Par déclaration du 26 septembre 2025, la SAS [1] a interjeté appel de ladite ordonnance sauf en ce qu'elle a rejeté la demande de provision de la SAS [1] et l'a condamné aux dépens.
Aux termes de ses dernières conclusions notifiées par RPVA le 13 février 2026, auxquelles il est expressément renvoyé pour un exposé complet de ses moyens et prétentions, la SAS [1], appelante, demande à la cour de : Vu les articles 73 et suivants, les articles 31, 32, 122, 123, 124, 138 à 142, 700 et 835 du code de procédure civile et les articles L.455-1 et L.455-1-1 du code de la sécurité sociale, - Déclarer recevable son appel, - Infirmer l'ordonnance en ce que le juge des référés : * s'est déclaré compétent pour connaître du litige, * a rejeté la fin de non-recevoir soulevée par le défendeur, * a rejeté la condamnation sous astreinte de M. [C] [K] à communiquer à la SAS [1] le procès-verbal relatant l'accident de la circulation du 24 février 2023, * a ordonné une mesure d'expertise médicale judiciaire au bénéfice de M. [C] [K], * a commis pour y procéder M. [E] [W], expert inscrit sur la liste de la cour d'appel de Nîmes, * a dit que l'expert aura pour mission : Après avoir recueilli les renseignements nécessaires sur l'identité de la victime et sa situation, les conditions de son activité professionnelle, son niveau scolaire s'il s'agit d'un enfant ou d'un étudiant, son statut et/ou sa formation s'il s'agit d'un demandeur d'emploi, son mode de vie antérieure à l'accident et sa situation actuelle ; 1.

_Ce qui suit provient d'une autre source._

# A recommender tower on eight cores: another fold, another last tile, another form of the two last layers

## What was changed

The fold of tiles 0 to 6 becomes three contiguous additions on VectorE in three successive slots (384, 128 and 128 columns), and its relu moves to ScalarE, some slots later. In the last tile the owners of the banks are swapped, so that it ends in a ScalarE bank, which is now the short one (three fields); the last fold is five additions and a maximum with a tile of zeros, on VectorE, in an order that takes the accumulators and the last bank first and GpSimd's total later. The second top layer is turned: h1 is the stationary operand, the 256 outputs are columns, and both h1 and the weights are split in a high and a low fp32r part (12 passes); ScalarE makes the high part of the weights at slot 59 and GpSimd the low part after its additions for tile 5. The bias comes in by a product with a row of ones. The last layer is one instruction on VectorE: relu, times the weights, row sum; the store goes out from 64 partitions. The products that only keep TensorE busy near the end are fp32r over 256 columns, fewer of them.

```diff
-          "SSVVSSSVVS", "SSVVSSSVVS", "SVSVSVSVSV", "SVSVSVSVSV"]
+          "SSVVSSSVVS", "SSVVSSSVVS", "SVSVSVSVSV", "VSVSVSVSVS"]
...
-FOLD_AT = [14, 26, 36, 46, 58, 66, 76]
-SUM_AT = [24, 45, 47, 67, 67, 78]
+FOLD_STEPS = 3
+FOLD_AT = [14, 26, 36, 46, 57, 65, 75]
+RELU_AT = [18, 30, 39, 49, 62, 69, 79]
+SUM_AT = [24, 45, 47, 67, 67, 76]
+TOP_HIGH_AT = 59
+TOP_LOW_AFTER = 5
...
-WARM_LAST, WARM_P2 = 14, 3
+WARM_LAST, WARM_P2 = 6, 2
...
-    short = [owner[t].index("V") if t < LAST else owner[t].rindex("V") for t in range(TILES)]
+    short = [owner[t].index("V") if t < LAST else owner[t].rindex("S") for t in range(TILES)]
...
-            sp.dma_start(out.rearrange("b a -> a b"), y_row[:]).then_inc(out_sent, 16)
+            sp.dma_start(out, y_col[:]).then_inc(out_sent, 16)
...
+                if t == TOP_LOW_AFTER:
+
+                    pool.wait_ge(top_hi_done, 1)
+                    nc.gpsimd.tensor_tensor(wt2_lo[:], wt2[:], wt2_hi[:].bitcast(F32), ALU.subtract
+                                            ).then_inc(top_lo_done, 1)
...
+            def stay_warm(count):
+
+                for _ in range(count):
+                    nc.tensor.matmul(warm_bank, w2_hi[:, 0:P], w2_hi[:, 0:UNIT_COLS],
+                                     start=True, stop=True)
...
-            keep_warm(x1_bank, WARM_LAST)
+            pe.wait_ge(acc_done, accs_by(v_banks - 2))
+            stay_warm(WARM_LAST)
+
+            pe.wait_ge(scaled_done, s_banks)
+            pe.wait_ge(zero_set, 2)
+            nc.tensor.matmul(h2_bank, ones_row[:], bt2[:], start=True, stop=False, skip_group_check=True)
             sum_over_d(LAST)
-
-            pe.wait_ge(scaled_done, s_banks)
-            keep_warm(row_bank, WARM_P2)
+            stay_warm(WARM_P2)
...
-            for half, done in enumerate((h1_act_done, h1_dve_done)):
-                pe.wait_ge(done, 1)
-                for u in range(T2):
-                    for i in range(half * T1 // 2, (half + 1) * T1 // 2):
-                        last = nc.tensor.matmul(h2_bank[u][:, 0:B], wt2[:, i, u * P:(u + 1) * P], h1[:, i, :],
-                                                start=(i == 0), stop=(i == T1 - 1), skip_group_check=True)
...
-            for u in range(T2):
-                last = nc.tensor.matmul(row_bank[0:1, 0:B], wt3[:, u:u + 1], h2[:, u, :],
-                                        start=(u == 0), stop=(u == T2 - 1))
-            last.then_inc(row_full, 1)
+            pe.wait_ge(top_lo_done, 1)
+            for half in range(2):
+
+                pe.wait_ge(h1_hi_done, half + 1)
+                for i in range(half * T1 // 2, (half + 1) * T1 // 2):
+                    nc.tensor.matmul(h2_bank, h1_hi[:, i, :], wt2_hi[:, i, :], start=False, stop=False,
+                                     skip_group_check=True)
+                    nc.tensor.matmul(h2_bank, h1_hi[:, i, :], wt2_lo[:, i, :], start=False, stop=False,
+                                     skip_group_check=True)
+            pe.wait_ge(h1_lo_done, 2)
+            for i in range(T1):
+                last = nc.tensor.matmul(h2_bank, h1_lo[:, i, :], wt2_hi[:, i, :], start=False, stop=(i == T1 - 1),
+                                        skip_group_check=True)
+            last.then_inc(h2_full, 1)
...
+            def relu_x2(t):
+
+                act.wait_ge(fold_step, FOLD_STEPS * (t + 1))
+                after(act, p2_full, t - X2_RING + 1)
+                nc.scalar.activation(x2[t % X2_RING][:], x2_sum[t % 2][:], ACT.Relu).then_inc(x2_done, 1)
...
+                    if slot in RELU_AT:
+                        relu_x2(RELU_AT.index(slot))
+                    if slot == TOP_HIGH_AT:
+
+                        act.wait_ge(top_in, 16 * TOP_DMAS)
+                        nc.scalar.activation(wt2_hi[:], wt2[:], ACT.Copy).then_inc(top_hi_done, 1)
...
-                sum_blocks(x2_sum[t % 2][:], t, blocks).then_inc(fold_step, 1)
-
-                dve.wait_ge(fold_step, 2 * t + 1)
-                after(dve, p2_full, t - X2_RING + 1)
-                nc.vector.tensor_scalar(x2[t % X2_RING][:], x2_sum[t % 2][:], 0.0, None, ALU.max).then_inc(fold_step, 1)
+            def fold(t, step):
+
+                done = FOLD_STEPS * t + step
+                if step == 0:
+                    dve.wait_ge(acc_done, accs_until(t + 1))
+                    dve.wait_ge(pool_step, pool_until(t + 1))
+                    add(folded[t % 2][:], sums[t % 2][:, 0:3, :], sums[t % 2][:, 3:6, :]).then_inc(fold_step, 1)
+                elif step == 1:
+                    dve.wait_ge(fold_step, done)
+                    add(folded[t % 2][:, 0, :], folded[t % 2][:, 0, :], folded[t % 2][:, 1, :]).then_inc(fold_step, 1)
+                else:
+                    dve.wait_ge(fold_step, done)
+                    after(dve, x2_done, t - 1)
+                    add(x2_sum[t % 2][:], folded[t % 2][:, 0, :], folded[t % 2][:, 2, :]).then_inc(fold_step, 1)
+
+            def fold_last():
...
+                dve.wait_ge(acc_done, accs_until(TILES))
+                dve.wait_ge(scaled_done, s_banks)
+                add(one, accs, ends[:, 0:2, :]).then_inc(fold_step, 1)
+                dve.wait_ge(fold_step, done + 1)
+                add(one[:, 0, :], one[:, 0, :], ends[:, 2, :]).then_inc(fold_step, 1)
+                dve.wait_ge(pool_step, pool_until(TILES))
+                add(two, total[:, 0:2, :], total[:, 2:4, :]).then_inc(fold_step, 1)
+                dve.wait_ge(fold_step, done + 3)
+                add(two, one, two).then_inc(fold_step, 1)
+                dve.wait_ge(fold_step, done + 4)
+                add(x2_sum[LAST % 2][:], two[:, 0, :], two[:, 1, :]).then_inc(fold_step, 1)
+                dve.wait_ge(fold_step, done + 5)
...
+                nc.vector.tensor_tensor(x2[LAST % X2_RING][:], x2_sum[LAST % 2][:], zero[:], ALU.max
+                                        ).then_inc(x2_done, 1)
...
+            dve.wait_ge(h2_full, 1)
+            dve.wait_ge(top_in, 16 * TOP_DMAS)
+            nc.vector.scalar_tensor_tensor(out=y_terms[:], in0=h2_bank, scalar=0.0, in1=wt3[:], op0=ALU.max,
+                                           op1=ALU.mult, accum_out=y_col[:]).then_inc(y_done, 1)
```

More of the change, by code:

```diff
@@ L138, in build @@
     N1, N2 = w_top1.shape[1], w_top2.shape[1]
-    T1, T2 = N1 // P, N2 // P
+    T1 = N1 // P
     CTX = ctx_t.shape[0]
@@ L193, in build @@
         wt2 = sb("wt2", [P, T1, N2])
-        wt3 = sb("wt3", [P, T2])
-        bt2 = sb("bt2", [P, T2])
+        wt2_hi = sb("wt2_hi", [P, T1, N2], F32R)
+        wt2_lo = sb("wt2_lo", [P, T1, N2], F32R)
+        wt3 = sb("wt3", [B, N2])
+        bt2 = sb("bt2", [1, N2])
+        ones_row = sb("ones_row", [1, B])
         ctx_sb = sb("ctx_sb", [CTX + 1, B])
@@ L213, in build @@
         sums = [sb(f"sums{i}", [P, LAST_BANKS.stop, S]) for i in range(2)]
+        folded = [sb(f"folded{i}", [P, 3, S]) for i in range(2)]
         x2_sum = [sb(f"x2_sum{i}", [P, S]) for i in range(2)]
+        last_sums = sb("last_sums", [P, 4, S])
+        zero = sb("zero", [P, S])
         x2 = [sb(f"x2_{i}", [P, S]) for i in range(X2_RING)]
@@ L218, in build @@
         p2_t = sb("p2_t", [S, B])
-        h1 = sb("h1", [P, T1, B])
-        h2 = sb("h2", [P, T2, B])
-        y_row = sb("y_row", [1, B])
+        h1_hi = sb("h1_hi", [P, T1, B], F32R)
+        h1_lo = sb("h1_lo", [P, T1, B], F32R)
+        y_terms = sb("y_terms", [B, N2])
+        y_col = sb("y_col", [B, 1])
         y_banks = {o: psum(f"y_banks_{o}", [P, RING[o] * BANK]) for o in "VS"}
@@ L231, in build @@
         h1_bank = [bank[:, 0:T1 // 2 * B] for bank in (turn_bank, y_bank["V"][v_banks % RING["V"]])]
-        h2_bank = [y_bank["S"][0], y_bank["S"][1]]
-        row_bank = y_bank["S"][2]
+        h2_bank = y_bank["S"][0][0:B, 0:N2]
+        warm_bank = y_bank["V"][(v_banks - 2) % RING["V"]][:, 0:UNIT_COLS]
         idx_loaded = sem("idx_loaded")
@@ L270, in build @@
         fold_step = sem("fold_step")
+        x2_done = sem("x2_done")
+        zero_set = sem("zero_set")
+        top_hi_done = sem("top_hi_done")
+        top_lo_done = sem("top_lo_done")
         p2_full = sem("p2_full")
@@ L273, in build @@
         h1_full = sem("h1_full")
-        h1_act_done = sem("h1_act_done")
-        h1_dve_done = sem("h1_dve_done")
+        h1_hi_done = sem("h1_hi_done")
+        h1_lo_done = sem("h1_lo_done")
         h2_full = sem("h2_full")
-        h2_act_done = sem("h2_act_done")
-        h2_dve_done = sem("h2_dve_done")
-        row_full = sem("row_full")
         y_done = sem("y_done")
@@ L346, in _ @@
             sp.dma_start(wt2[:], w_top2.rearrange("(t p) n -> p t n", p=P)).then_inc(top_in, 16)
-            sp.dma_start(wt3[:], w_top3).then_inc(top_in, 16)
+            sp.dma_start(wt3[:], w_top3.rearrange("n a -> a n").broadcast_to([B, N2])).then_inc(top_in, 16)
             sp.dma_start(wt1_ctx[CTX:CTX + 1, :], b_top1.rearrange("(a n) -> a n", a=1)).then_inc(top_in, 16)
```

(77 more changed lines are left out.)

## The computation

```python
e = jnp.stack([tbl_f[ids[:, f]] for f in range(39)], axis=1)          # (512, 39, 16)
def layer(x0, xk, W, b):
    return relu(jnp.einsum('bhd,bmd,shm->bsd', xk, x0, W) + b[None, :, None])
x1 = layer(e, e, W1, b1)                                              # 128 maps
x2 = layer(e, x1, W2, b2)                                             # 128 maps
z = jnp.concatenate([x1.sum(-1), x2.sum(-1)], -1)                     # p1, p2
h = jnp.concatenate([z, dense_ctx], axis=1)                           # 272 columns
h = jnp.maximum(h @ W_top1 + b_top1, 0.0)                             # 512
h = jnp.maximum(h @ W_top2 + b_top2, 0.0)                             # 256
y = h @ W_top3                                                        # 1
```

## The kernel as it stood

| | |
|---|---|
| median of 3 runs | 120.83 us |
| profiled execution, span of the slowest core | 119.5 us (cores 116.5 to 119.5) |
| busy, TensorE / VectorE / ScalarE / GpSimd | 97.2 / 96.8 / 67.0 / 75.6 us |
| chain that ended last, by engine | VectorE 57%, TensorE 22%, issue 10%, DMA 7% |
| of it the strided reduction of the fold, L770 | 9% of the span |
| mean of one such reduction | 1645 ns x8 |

A partir des déclarations de la victime, au besoin de ses proches et de tout sachant, et des documents médicaux fournis (certificat médical initial, certificats de prolongation et de consolidation, certificats médicaux, tous comptes-rendus de soins, d'intervention, d'opérations et d'examens, résultats d'analyses...) décrire en détail les lésions initiales et les modalités de traitement, en précisant le cas échéant, les durées exactes d'hospitalisation et, pour chaque période d'hospitalisation, le nom de l'établissement, les services concernés et la nature des soins, * a rappelé qu'à défaut d'obtenir la remise des pièces qui lui sont nécessaires l'expert pourra être autorisé par le juge chargé du contrôle des expertises à déposer son rapport en l'état , que toutefois, il pourra se faire communiquer directement, avec l'accord de la victime ou de ses ayants-droits par tous tiers : médecins, personnels paramédicaux, établissements hospitaliers et de soins, toutes pièces médicales qui ne lui auraient pas été transmises par les parties et dont la production lui paraîtra nécessaire, * a dit que l'expert devra s'assurer, à chaque réunion d'expertise, de la communication aux parties des pièces qui lui ont été remises, dans un délai permettant leur étude conformément au principe de contradiction, que les documents d'imagerie médicale pertinents seront analysés de façon contradictoire lors des réunions d'expertise et que les pièces seront numérotées en continu et accompagnées d'un bordereau récapitulatif, 2.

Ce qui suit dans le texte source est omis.